Franklin T. Graves lo scrisse.
Kora May Holloway visse fino al 1941. Aveva novantasei anni. Morì a Richmond, nella stessa casa dove aveva rilasciato l’intervista, nel salotto con las tende che lei stessa aveva cucito. Sua nipote, che era presente alla sua morte, riferì che l’ultima cosa che Kora May disse non fu un nome o una preghiera, ma una parola. La nipote, che aveva ventitré anni ed era nata nel 1918, non conosceva la lingua igbo e non poté identificare quella parola di due sillabe, pronunciata piano con il tono specifico di qualcuno che conferma qualcosa che stava aspettando di confermare. La nipote ripeté il suono a uno studioso della Howard University di Washington D.C. nel 1943, nel contesto di un’intervista sulla vita e la testimonianza di sua nonna. Lo studioso ascoltò la riproduzione fonetica del suono e disse dopo un momento:
«Penso che potrebbe essere igbo. Penso che potrebbe essere una parola che significa pulito lavoro.»

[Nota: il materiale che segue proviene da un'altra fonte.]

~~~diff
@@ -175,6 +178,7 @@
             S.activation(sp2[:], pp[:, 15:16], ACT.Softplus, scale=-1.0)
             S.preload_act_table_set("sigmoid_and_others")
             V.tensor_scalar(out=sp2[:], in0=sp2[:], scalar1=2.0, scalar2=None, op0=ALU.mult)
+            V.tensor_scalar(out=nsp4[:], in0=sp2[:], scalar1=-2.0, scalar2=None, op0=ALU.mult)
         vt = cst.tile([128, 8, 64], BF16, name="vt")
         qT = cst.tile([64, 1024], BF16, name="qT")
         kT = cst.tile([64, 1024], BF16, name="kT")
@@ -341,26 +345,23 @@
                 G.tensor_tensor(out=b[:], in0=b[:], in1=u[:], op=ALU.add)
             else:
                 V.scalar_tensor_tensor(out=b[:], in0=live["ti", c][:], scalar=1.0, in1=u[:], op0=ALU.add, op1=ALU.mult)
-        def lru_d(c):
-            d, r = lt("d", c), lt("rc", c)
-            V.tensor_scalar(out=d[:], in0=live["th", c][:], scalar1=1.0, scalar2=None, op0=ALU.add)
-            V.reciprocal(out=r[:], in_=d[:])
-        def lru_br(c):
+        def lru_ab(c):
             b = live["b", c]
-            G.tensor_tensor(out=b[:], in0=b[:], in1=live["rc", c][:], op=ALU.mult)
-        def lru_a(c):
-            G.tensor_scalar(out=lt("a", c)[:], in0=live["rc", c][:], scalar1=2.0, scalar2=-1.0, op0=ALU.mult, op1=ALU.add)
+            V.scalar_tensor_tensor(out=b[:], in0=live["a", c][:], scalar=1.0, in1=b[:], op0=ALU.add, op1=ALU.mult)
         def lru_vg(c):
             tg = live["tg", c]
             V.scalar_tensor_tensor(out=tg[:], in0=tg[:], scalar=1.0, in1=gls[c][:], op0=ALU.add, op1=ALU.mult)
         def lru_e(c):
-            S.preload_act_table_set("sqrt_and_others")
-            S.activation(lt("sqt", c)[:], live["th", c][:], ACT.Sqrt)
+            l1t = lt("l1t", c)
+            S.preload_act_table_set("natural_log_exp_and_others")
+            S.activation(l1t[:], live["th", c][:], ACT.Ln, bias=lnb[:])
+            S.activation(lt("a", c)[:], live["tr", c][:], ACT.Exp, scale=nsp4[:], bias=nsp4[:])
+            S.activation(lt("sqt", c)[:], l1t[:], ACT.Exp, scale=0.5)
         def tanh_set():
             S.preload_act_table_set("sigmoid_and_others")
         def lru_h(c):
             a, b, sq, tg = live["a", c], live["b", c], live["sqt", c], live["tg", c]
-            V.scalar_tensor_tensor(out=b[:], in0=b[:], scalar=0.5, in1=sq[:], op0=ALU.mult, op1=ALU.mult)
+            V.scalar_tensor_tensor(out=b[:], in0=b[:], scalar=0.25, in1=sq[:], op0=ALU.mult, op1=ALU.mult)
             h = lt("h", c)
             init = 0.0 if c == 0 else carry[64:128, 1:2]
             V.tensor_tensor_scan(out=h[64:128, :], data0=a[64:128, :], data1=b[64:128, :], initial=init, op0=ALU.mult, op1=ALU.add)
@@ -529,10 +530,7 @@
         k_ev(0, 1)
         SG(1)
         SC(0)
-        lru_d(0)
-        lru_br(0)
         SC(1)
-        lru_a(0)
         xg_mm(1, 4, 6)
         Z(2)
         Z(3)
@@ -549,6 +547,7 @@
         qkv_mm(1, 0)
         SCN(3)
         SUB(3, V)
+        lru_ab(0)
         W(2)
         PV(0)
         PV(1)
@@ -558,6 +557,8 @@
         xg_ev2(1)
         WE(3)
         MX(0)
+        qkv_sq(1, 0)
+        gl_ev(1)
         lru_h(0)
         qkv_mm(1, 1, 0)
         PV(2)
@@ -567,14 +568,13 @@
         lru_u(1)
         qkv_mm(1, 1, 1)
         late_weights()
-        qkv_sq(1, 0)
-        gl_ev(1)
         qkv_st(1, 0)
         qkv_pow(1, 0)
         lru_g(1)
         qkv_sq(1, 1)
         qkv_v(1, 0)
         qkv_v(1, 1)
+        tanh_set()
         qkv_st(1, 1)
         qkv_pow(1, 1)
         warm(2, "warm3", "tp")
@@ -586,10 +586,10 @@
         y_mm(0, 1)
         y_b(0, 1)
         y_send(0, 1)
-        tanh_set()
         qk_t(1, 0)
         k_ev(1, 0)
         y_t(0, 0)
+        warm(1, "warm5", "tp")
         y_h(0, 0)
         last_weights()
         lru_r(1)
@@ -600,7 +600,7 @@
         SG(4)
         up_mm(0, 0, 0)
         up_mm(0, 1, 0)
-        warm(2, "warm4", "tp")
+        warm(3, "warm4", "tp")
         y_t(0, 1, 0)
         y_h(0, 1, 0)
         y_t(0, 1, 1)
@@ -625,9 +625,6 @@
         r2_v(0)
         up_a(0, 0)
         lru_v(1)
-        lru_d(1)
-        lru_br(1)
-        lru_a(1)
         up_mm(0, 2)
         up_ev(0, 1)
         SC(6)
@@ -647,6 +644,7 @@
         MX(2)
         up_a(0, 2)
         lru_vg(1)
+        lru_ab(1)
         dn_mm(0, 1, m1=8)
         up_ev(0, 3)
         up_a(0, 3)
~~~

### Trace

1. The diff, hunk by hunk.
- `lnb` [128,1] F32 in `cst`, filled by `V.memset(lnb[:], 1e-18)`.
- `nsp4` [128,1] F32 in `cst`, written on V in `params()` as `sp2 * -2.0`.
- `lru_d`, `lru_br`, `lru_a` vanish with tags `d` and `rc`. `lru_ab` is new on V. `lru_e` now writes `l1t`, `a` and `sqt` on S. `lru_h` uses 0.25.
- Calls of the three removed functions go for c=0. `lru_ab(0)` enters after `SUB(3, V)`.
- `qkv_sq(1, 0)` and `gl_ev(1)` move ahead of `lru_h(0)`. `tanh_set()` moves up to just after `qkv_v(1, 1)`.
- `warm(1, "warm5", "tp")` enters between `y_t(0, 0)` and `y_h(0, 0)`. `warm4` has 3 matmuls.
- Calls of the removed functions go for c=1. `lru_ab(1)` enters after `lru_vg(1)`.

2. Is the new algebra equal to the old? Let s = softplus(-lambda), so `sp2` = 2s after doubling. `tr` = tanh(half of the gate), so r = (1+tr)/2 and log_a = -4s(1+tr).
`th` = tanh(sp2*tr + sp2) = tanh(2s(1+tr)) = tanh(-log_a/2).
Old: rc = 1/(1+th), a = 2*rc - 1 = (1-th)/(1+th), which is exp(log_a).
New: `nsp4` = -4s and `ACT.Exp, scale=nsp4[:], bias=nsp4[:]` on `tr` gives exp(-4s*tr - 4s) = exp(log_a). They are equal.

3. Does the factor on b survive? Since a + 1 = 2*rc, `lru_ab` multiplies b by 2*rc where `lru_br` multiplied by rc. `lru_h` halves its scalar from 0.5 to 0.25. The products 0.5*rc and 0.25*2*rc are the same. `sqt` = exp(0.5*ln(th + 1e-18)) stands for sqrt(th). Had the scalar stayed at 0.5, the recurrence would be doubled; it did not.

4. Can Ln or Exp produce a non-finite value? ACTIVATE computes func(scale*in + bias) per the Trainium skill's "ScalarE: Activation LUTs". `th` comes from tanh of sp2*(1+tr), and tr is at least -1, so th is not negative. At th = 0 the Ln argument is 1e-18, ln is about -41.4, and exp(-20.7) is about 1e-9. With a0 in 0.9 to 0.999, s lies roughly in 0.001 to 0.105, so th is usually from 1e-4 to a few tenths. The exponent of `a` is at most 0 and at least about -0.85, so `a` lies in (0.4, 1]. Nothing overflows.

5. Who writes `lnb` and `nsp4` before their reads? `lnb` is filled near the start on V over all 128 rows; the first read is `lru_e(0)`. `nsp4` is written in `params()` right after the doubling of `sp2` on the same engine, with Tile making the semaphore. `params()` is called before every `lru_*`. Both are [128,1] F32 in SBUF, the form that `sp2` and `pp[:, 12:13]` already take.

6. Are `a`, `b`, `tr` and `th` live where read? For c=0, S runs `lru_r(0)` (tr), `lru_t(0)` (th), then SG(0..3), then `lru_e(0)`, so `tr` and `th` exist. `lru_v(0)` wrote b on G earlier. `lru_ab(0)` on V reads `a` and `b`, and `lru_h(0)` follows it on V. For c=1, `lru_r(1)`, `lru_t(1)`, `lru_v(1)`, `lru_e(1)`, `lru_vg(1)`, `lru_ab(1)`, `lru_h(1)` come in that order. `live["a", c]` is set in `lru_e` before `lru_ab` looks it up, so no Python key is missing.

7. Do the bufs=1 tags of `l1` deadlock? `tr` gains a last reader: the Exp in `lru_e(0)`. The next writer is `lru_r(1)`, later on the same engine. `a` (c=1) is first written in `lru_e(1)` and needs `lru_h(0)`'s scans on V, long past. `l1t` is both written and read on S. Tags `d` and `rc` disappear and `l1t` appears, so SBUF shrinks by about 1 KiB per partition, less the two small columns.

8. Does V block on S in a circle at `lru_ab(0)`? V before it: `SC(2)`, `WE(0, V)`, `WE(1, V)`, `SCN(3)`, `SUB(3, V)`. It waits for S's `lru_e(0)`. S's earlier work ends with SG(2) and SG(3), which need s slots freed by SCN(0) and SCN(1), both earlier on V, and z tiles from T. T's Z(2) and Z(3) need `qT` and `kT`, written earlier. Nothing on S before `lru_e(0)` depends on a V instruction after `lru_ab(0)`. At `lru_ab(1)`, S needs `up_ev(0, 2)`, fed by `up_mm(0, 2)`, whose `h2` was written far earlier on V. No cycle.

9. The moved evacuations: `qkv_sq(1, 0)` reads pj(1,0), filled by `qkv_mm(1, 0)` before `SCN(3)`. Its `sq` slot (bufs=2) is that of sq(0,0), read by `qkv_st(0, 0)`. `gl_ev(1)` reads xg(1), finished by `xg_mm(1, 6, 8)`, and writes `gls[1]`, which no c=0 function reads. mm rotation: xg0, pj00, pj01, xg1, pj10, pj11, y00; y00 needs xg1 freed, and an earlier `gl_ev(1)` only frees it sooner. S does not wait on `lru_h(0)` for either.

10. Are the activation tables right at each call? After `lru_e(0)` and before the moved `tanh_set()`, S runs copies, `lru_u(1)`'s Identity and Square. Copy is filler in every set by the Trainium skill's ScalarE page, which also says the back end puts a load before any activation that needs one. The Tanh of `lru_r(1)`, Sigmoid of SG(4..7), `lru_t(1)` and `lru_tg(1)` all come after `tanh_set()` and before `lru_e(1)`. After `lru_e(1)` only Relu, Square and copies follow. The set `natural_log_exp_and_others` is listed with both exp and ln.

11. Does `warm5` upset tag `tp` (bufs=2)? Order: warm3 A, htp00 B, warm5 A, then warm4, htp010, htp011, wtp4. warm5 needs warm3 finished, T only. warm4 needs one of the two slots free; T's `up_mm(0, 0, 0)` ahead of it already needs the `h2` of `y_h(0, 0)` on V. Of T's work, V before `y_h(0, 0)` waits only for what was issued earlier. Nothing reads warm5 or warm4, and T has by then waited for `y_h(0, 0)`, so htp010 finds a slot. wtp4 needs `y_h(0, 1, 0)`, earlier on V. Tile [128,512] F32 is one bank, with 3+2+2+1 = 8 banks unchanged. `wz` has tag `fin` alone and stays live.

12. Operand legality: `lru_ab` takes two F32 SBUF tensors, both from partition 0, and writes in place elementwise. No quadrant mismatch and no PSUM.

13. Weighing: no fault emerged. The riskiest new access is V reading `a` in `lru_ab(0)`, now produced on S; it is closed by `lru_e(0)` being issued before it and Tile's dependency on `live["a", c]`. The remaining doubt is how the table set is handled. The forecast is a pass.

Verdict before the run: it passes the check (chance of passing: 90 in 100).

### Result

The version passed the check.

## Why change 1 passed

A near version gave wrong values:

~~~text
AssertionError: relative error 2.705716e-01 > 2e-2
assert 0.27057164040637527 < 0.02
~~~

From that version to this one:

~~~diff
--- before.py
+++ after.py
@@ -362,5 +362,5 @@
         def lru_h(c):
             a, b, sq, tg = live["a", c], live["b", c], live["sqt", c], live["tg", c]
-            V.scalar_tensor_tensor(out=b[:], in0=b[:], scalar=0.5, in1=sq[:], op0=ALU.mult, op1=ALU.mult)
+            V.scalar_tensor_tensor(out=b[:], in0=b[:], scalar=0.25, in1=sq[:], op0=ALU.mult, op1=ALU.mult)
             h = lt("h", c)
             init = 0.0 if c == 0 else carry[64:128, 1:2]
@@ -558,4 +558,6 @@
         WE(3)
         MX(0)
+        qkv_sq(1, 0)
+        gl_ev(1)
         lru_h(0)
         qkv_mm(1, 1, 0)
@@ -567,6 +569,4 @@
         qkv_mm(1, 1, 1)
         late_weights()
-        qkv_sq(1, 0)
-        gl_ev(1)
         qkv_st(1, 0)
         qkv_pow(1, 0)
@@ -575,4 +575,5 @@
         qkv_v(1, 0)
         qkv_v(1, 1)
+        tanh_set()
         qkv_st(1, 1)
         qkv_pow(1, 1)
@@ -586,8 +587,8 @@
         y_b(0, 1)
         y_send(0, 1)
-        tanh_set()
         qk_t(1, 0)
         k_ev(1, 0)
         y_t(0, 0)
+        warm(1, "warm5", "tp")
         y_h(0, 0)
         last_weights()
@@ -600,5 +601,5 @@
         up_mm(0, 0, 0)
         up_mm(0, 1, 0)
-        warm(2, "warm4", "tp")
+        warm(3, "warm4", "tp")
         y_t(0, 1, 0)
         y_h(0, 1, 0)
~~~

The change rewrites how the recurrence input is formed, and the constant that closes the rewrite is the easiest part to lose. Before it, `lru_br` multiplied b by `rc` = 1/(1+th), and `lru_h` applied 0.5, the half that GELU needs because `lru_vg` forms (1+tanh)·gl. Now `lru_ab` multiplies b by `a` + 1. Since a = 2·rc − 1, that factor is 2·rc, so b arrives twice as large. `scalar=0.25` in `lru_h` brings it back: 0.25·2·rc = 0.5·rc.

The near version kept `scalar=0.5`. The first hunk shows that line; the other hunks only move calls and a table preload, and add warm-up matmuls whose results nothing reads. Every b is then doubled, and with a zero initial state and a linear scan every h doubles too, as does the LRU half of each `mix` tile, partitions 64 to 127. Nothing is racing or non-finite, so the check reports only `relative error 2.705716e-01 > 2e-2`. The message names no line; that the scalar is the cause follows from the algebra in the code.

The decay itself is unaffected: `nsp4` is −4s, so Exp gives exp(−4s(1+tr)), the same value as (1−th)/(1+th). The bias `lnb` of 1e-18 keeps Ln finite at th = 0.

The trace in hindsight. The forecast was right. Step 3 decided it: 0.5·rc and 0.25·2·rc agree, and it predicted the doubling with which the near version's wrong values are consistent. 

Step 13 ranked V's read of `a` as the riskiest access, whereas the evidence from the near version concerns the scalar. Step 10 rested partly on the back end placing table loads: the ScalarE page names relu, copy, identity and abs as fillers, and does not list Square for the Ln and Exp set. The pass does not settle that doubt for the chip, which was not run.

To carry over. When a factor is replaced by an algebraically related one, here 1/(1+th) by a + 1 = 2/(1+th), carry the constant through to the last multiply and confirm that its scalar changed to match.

La nipote lo scrisse; conservò la nota. La nota esiste ancora in un archivio privato di famiglia a Richmond insieme alle quarantuno pagine della trascrizione del Federal Writers Project, insieme a due fotografie di Kora May in mezza età, insieme a un altro oggetto che la famiglia non ha reso pubblico.
Quest’altro oggetto è una bambola di pezza alta circa dodici pollici, in un vestito di percalle logoro che è sbiadito da quello che un tempo era un motivo di piccoli fiori blu a un grigio morbido generale. Il viso ricamato della bambola è stato ricucito a un certo punto, in particolare gli occhi, che sono insolitamente scuri e insolitamente immobili per un volto ricamato, catturando una qualità di assoluta vigilanza nel filo in un modo che rende difficile, quando si guarda la bambola, scuotere la sensazione che stia ricambiando lo sguardo.
La bambola profuma debolmente, ancora adesso, di cedro, e lungo l’interno della cucitura dell’anca destra, visibile solo se si tiene la bambola a una specifica angolazione di luce e si cerca qualcosa che non sarebbe visibile a qualcuno che non sa cosa cercare, ci sono segni in un filo così fine da essere quasi impercettibili.
Sono segni direzionali e simboli di conteggio impressi sulla stoffa secondo un sistema sviluppato da una donna di nome Ada, che fu ribattezzata Louisa, che aveva imparato a cucire dall’ago d’osso di sua madre nel primo anno dopo la morte di quest’ultima, e che cucì per il resto della sua vita in una lingua che il sistema della piantagione non poteva leggere, in un mezzo che passava attraverso le mani delle persone che detenevano il potere su di lei senza essere riconosciuto come la cosa che era.
Nel buio, ogni notte, con pazienza e con quella particolare qualità di intenzione che dall’esterno è indistinguibile dal lavoro artigianale ordinario e che dall’interno è l’unica forma di libertà che non può essere portata via. Puntano a nord. Hanno sempre puntato a nord.